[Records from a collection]
»»

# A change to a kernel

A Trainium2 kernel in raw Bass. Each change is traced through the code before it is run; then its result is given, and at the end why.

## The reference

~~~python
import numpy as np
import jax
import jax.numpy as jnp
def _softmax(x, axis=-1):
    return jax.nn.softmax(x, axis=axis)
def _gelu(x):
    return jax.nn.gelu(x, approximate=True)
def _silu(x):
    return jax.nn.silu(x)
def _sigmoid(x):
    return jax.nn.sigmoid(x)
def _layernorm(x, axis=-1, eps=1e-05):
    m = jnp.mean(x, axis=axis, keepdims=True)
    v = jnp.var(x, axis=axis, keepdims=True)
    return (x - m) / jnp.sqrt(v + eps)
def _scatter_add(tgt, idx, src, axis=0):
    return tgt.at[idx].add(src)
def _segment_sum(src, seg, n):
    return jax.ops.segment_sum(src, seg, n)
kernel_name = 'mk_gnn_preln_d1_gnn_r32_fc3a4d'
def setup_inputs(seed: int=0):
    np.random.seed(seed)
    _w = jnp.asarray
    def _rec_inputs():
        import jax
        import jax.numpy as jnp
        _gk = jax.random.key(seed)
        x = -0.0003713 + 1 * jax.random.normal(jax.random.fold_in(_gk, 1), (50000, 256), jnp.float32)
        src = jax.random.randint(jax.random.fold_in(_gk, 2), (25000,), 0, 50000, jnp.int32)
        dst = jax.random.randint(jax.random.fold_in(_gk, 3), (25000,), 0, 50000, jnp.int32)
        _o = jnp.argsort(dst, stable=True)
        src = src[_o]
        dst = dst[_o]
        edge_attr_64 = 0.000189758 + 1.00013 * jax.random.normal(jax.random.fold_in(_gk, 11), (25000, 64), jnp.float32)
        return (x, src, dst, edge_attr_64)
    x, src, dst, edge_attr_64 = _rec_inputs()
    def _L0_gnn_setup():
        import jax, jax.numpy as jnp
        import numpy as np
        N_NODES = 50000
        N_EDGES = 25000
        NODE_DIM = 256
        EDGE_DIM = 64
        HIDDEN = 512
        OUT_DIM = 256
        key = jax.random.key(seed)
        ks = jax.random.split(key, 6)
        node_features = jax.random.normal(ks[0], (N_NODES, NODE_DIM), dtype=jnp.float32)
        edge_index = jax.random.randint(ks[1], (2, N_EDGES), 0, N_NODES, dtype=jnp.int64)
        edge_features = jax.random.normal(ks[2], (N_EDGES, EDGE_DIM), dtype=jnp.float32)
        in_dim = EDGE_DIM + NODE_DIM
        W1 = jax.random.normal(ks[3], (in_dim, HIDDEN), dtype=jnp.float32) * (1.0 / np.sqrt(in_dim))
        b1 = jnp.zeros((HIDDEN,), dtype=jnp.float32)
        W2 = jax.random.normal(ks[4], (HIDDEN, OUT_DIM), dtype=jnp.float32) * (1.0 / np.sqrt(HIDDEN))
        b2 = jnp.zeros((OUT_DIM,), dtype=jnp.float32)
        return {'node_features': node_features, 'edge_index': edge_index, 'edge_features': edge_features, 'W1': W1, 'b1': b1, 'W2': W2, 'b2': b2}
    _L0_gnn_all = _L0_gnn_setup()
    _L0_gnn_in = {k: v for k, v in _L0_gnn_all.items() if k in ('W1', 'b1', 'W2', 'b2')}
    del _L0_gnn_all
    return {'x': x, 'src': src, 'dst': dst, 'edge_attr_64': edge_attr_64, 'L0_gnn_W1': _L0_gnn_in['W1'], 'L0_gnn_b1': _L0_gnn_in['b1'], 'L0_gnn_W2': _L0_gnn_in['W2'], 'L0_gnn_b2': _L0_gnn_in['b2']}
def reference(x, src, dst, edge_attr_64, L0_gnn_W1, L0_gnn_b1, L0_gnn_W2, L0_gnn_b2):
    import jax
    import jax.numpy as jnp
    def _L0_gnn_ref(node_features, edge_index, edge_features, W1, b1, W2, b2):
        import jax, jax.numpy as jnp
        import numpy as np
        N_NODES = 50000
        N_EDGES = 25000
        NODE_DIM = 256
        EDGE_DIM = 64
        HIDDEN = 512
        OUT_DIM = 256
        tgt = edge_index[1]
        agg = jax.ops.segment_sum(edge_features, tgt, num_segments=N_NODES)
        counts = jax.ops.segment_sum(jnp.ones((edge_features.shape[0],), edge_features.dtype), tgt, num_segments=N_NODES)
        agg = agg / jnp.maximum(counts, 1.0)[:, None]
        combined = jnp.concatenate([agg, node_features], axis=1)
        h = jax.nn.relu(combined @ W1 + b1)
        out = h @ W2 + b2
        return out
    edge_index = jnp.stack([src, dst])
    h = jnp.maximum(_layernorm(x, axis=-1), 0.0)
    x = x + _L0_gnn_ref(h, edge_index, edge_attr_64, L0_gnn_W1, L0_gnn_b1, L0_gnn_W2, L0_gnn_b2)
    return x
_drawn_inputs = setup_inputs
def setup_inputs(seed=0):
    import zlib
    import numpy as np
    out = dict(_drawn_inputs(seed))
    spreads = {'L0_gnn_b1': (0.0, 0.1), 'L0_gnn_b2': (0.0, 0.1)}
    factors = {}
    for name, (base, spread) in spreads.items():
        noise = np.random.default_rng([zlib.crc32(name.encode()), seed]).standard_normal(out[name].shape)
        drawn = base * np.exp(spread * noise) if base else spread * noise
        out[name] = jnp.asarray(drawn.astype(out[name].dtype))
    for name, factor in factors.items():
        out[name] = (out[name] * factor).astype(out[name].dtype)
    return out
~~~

««
»»

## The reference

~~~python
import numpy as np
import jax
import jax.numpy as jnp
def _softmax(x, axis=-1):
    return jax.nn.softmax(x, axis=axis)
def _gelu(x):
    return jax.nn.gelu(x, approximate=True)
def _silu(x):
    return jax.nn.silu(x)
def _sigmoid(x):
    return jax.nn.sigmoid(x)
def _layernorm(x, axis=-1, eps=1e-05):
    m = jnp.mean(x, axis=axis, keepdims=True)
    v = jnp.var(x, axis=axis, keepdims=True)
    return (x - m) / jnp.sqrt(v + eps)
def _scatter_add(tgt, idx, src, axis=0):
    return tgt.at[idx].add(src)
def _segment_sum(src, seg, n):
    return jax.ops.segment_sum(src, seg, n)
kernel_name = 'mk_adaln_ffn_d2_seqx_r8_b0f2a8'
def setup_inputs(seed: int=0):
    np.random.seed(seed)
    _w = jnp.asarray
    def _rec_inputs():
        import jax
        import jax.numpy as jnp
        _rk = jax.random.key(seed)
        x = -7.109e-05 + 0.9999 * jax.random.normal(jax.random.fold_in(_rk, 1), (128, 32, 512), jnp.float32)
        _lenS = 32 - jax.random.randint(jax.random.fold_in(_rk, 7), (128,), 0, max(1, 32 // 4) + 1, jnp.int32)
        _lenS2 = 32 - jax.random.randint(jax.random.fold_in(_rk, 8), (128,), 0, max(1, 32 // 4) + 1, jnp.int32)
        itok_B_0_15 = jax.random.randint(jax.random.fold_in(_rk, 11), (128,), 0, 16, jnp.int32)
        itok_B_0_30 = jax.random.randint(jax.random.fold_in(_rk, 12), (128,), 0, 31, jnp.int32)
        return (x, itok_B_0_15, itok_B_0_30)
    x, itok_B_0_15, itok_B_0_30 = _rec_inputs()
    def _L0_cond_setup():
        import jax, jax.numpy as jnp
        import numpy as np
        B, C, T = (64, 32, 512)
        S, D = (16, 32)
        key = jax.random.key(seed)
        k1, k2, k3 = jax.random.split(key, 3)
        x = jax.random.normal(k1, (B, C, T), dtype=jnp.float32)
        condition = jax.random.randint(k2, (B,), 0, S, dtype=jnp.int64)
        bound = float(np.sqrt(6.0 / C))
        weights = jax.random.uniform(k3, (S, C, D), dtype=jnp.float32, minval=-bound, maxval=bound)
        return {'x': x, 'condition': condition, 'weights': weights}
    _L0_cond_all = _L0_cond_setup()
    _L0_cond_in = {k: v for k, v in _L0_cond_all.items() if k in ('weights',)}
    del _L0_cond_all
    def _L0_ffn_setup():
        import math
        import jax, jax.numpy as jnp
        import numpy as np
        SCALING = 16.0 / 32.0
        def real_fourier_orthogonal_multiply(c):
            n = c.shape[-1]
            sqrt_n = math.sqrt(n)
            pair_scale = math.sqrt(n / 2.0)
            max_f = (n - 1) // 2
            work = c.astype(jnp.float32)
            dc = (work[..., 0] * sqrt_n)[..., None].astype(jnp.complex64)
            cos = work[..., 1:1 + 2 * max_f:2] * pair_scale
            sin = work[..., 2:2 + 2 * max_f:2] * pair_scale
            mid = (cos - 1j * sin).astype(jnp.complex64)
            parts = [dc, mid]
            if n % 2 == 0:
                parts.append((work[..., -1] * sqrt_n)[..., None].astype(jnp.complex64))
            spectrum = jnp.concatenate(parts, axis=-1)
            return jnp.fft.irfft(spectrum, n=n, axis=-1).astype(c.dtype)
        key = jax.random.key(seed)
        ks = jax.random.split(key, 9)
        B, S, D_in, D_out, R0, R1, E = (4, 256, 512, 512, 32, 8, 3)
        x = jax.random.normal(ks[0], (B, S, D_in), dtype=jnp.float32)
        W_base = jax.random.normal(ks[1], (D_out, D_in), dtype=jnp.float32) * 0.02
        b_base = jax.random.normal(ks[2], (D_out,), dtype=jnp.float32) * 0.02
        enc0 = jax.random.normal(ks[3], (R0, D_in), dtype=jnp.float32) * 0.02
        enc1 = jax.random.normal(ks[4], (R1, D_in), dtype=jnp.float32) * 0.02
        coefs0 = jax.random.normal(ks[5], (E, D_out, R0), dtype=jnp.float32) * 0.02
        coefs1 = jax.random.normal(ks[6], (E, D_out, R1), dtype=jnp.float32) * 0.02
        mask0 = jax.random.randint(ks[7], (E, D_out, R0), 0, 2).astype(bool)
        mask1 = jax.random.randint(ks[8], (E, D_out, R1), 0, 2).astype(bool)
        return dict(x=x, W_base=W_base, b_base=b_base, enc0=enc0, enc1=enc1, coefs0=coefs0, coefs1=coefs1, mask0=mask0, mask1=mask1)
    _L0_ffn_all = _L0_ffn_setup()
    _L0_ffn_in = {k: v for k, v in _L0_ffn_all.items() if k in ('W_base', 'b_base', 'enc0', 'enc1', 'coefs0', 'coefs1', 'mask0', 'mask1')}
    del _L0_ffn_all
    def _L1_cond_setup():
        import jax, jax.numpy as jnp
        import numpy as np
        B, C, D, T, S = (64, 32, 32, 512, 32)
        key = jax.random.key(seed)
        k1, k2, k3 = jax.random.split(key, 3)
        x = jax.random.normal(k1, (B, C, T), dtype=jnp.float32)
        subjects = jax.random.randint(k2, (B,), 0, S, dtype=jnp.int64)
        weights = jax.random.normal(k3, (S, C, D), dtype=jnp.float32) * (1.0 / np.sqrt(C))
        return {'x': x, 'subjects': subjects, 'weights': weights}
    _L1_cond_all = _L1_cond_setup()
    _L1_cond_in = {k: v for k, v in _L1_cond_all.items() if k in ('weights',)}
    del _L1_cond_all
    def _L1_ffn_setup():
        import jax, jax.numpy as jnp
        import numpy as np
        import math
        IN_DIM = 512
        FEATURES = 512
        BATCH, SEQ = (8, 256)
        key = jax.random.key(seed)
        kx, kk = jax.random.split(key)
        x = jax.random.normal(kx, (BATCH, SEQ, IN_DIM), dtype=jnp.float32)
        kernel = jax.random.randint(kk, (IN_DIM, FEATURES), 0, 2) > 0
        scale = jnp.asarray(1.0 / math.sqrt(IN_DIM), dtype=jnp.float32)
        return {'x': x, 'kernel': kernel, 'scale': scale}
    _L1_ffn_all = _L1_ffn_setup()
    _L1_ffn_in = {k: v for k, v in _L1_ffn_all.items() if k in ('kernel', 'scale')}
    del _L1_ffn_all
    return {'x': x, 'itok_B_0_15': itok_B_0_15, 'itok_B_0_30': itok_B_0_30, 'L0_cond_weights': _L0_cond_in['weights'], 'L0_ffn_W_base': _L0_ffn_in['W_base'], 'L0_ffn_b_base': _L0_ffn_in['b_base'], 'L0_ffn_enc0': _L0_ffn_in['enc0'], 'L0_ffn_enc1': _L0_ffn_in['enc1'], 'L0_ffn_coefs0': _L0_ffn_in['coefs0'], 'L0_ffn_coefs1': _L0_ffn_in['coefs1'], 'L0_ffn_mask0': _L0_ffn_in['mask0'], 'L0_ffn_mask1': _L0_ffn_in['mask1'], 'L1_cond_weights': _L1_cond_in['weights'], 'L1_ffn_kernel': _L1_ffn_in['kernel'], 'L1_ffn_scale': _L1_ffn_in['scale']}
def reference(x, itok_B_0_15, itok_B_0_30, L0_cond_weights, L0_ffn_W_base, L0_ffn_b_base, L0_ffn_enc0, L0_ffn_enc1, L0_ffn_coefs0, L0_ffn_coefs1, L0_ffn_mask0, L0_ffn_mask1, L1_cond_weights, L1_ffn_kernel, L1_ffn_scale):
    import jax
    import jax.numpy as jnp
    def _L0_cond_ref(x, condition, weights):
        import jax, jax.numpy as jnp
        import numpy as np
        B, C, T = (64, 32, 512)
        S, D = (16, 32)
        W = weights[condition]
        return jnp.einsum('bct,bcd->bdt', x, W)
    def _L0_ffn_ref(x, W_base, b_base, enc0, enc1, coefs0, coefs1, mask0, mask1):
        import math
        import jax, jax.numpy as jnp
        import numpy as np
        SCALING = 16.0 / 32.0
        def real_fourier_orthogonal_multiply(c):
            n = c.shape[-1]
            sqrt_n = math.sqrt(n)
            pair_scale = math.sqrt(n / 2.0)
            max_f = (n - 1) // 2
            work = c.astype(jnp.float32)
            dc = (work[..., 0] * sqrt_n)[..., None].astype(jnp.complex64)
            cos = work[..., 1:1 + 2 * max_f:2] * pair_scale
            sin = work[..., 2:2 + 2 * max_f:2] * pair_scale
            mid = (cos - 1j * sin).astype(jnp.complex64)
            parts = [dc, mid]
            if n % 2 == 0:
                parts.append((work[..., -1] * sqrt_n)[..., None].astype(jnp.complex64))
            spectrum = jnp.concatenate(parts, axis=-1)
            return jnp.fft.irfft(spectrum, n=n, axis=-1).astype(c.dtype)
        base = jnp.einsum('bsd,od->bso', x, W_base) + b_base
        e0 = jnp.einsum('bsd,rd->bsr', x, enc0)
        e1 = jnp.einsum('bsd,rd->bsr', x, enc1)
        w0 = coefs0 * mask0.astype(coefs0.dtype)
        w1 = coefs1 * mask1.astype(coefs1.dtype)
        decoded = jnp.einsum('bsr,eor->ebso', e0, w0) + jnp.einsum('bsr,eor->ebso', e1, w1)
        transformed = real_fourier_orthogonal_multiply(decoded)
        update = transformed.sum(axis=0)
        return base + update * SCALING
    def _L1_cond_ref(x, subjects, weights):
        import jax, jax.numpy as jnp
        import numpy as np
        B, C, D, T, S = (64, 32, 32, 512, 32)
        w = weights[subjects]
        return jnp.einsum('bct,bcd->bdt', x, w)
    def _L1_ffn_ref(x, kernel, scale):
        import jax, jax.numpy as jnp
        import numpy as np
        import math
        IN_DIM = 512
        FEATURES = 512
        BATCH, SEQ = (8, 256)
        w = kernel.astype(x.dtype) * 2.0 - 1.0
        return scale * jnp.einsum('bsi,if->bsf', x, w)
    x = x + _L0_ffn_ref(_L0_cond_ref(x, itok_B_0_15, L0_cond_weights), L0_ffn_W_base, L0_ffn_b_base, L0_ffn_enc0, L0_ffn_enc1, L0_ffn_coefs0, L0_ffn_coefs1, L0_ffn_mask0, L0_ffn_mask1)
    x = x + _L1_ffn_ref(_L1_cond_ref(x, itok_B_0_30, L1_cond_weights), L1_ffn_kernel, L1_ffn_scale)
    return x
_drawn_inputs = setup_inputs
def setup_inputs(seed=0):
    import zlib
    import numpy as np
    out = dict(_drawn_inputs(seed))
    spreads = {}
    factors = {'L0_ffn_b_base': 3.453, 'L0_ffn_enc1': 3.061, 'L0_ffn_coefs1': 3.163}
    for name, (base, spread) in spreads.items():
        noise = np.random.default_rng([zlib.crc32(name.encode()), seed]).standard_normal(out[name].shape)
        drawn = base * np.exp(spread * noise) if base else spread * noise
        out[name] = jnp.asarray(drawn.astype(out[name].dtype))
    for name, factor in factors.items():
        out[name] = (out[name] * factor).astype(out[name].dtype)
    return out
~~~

««

- [PROBLEM STATEMENT]
For this exercise, repeat exactly the lines of the data above from the one with "update = transformed.sum(axis=0)" down to the one with "w = weights[subjects]", both end lines included.

- [WRITTEN SOLUTION]
        update = transformed.sum(axis=0)
        return base + update * SCALING
    def _L1_cond_ref(x, subjects, weights):
        import jax, jax.numpy as jnp
        import numpy as np
        B, C, D, T, S = (64, 32, 32, 512, 32)
        w = weights[subjects]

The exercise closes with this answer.